Personal information
- Full name: Carlos Andrés Vargas Villanueva
- Born: 8 January 1997 (age 29)

Sport
- Country: Colombia
- Sport: Para-cycling
- Disability class: C5

Medal record
Men's para-cycling
Representing Colombia
Track World Championships
| Bronze medal – third place | 2025 Rio de Janeiro | Scratch race C5 |
Parapan American Games
| Gold medal – first place | 2023 Santiago | Road race C4-5 |
| Silver medal – second place | 2019 Lima | Road race C4-5 |
| Silver medal – second place | 2023 Santiago | Time trial C1-5 |
| Silver medal – second place | 2023 Santiago | Individual pursuit C4-5 |
| Bronze medal – third place | 2019 Lima | Individual pursuit C4-5 |
South American Para Games
| Bronze medal – third place | 2026 Valledupar | Road race C4-5 |

= Carlos Vargas (cyclist) =

Brazilian para-cyclist (born 1997)

Carlos Andrés Vargas Villanueva (born 8 January 1997) is a Colombian para-cyclist who competes in road and track events.

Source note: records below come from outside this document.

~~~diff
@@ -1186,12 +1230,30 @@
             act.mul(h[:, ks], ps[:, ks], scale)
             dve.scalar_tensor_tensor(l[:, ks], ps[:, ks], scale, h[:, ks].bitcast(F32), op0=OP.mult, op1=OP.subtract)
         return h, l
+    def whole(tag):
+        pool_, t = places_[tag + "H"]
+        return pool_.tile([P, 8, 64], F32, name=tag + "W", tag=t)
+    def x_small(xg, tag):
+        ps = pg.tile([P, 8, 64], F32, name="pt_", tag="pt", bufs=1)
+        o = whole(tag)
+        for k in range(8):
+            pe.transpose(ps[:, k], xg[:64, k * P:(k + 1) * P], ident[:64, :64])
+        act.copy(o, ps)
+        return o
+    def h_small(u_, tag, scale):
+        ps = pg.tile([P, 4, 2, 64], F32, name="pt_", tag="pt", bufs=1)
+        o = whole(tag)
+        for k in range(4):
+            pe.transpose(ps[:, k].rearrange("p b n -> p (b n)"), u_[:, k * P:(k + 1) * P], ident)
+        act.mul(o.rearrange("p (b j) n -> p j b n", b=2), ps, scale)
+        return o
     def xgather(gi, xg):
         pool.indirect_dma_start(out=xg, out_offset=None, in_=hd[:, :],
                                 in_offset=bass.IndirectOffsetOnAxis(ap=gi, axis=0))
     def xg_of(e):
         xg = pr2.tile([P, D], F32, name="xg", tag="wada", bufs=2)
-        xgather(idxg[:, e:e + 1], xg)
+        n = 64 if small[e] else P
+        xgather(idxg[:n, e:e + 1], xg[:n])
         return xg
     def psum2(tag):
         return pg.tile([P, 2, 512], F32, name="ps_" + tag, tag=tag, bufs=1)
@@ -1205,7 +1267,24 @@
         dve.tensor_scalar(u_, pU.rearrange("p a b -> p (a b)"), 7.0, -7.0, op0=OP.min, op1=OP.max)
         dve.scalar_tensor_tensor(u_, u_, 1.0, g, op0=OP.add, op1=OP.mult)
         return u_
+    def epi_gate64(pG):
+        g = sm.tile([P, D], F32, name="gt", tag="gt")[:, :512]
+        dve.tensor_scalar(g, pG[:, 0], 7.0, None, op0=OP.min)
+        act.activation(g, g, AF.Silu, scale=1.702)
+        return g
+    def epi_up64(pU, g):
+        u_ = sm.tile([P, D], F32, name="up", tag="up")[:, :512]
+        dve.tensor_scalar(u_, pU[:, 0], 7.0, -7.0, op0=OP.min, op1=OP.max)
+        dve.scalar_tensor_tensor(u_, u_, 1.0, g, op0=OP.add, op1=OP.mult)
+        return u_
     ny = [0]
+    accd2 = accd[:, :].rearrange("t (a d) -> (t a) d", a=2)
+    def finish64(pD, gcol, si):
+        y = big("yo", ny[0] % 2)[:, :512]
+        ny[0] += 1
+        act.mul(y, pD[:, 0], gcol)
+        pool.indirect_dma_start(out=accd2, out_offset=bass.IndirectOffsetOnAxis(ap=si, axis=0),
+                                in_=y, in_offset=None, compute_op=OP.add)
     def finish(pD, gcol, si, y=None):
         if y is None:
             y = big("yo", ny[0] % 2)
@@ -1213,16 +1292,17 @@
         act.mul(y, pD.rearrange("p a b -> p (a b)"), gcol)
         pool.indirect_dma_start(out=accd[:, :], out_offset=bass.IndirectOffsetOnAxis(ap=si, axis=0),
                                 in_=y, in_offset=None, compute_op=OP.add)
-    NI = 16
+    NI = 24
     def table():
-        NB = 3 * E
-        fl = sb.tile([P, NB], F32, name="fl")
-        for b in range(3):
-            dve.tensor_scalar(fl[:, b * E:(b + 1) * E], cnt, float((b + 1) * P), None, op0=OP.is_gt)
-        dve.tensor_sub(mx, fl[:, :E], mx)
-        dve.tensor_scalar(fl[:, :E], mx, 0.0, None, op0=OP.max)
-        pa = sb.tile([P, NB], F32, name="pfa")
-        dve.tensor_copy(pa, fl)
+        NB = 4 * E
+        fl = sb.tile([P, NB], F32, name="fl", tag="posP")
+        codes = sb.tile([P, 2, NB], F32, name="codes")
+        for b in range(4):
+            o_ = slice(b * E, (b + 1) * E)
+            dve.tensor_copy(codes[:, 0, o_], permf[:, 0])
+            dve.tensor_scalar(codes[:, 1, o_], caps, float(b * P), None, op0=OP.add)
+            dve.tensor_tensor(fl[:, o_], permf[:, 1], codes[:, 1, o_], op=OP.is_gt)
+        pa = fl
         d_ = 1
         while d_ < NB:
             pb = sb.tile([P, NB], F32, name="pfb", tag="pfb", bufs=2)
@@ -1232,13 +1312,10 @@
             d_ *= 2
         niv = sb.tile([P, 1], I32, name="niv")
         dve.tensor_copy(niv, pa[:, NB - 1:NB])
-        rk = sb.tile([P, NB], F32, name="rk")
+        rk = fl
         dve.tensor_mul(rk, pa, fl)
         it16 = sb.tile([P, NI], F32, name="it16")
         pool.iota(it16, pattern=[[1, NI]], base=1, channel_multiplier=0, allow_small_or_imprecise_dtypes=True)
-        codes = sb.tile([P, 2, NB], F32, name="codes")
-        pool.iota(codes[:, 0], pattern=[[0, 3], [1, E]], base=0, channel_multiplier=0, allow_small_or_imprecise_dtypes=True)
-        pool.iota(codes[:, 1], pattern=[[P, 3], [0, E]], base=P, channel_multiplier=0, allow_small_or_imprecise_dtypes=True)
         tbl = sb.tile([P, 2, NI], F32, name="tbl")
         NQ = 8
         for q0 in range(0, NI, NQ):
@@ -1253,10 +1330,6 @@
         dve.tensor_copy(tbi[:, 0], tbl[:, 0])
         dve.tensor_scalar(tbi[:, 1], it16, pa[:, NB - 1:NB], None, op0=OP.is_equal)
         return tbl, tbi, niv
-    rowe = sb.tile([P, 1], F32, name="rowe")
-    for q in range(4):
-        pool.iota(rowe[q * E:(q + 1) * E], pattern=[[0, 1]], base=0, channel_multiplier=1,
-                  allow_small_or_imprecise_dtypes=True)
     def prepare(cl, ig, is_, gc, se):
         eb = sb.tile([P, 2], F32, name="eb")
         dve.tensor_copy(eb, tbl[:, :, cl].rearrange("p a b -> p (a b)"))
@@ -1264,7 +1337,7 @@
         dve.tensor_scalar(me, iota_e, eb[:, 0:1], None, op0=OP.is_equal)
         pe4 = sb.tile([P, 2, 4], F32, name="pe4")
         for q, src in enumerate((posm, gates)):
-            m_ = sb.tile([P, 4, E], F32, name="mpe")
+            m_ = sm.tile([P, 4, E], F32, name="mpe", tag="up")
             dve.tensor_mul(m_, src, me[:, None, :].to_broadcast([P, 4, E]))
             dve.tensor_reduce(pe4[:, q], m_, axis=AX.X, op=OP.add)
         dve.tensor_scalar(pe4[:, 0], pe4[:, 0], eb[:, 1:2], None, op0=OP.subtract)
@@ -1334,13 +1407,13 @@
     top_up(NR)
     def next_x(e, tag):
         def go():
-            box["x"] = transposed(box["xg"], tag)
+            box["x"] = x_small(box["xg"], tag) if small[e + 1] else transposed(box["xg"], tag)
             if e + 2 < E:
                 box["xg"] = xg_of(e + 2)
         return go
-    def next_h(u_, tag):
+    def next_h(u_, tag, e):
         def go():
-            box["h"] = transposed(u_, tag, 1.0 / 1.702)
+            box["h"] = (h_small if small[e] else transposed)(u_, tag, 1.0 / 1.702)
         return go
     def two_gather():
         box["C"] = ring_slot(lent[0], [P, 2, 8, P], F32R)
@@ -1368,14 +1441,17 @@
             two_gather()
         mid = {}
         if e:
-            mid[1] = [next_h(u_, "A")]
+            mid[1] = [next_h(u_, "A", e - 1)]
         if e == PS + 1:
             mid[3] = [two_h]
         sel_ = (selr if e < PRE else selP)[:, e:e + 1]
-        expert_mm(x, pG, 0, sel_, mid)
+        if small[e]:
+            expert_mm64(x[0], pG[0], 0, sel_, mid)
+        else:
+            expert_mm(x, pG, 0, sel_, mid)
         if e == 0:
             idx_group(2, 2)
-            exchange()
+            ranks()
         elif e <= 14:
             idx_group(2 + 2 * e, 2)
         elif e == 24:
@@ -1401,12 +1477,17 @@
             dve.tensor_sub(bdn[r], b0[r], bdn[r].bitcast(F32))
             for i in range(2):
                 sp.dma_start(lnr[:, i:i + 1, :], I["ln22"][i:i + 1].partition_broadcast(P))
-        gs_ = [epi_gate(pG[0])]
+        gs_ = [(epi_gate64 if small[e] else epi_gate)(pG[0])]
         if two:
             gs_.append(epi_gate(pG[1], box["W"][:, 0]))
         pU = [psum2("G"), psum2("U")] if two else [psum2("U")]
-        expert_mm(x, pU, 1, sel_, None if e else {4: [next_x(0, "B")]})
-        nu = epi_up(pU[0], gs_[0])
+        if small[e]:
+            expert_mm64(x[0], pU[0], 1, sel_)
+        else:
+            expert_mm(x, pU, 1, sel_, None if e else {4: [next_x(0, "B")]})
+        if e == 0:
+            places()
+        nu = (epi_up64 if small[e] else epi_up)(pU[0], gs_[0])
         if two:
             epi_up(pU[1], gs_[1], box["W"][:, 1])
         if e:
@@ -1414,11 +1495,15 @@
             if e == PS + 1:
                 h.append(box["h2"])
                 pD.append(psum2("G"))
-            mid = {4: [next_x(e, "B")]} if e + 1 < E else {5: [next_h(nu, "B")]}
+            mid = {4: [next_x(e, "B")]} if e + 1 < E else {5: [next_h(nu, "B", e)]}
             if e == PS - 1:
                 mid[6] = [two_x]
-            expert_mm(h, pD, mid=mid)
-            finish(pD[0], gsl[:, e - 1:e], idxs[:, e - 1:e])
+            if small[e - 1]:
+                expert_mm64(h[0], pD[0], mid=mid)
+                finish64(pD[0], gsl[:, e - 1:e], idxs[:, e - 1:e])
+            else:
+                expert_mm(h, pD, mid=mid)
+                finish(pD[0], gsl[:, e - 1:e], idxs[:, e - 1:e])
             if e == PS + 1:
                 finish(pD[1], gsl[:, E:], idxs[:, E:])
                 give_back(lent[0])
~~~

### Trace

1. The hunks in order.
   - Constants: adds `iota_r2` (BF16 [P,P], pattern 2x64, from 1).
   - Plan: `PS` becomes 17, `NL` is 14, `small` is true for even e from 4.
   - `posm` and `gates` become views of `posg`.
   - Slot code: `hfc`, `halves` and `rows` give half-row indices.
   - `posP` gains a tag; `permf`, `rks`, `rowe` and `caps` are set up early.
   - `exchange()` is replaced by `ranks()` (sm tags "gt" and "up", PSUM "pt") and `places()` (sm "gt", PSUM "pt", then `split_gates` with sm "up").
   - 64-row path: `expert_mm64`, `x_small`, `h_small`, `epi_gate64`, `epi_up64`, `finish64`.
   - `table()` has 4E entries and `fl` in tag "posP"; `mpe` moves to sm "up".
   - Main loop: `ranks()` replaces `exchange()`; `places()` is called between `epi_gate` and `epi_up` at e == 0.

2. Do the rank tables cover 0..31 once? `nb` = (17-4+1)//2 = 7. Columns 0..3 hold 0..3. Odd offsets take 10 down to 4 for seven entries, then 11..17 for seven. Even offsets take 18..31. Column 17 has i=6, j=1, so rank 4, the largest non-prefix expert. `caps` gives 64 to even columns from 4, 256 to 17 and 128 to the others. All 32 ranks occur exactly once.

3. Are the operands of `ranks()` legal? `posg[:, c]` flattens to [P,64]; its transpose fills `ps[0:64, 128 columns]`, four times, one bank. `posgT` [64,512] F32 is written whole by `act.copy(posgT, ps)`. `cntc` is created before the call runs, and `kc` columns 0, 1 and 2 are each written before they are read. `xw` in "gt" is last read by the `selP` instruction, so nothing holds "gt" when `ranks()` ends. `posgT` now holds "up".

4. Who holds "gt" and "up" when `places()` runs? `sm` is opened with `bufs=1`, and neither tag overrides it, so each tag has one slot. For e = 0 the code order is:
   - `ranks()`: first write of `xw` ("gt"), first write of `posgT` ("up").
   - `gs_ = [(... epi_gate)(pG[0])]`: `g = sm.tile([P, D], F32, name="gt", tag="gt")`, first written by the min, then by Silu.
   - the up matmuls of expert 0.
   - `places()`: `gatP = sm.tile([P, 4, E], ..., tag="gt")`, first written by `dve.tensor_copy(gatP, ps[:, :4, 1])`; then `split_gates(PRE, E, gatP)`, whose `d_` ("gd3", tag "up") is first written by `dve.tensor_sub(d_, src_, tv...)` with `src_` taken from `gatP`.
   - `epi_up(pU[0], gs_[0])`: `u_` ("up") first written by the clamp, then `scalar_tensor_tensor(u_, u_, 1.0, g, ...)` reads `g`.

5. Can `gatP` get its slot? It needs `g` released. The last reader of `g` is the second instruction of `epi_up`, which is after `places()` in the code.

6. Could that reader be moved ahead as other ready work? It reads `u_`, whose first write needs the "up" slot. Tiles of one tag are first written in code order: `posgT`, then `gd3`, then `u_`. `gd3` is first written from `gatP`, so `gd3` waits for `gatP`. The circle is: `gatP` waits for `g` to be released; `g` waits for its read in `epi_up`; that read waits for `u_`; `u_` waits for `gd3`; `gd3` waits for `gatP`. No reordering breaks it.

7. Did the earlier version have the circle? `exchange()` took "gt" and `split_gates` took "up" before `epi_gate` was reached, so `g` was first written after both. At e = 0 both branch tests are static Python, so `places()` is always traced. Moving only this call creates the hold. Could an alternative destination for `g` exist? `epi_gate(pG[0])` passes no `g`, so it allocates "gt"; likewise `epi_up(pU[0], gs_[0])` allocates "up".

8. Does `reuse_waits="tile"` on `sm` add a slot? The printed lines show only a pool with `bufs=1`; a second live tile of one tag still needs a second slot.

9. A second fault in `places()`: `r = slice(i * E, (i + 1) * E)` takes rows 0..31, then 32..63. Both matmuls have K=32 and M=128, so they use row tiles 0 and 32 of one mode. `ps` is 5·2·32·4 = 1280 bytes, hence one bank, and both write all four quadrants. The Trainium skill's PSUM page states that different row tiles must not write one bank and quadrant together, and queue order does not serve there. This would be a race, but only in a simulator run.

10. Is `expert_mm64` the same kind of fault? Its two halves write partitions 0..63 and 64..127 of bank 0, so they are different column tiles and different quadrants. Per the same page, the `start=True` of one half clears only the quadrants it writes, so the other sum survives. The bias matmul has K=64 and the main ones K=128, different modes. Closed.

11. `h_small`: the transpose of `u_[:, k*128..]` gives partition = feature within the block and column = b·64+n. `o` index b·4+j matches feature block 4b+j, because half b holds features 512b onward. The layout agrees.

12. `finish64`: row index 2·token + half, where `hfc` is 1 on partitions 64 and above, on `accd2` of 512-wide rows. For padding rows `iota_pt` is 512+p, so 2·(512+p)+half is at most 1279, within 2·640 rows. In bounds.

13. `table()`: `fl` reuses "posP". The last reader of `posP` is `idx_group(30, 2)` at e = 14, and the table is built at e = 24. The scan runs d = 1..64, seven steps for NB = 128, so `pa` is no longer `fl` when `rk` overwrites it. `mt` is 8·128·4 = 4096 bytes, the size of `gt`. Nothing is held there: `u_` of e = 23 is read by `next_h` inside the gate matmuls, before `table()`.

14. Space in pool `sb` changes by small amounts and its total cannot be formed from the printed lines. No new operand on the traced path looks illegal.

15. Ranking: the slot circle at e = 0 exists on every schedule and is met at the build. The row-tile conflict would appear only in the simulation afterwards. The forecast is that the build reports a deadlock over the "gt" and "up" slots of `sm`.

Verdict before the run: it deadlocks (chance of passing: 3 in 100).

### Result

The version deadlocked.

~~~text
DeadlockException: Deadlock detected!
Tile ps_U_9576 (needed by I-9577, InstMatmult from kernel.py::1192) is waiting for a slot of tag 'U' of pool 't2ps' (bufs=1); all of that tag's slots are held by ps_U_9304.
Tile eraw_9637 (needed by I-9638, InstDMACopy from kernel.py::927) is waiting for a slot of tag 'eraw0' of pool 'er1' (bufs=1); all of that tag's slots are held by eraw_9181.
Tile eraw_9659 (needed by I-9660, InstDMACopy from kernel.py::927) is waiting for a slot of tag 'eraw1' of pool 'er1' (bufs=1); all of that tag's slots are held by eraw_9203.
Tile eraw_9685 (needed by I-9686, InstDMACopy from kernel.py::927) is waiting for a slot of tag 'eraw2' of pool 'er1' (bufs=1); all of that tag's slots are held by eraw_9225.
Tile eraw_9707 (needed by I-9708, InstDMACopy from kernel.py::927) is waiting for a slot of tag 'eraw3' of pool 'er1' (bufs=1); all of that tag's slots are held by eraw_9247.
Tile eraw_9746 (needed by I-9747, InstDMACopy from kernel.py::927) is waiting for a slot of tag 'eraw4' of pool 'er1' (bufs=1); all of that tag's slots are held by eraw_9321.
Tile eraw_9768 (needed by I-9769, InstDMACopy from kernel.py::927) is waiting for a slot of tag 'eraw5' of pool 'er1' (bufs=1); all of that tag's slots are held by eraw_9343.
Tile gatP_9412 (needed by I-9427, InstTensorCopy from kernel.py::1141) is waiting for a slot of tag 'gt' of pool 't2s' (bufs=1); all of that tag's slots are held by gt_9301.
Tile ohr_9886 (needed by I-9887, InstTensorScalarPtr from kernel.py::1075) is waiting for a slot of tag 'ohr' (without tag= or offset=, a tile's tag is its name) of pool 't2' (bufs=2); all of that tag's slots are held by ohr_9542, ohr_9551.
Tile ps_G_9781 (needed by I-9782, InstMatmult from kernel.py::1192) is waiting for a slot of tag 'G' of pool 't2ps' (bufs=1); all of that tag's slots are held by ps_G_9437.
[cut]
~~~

He represented Colombia at the 2024 Summer Paralympics.

==Career==
In November 2023, Vargas competed at the 2023 Parapan American Games and won a gold medal in the road race C4–5 and silver medals in the individual pursuit C4-5 and time trial C1–5 events. On 27 August 2024, he was selected to represent Colombia at the 2024 Summer Paralympics. He competed in both road cycling and track cycling events. His best finish was fifth place in the mixed team sprint C1–5 event. He competed at the 2025 UCI Para-cycling Track World Championships and won a bronze medal in the scratch race C5 event.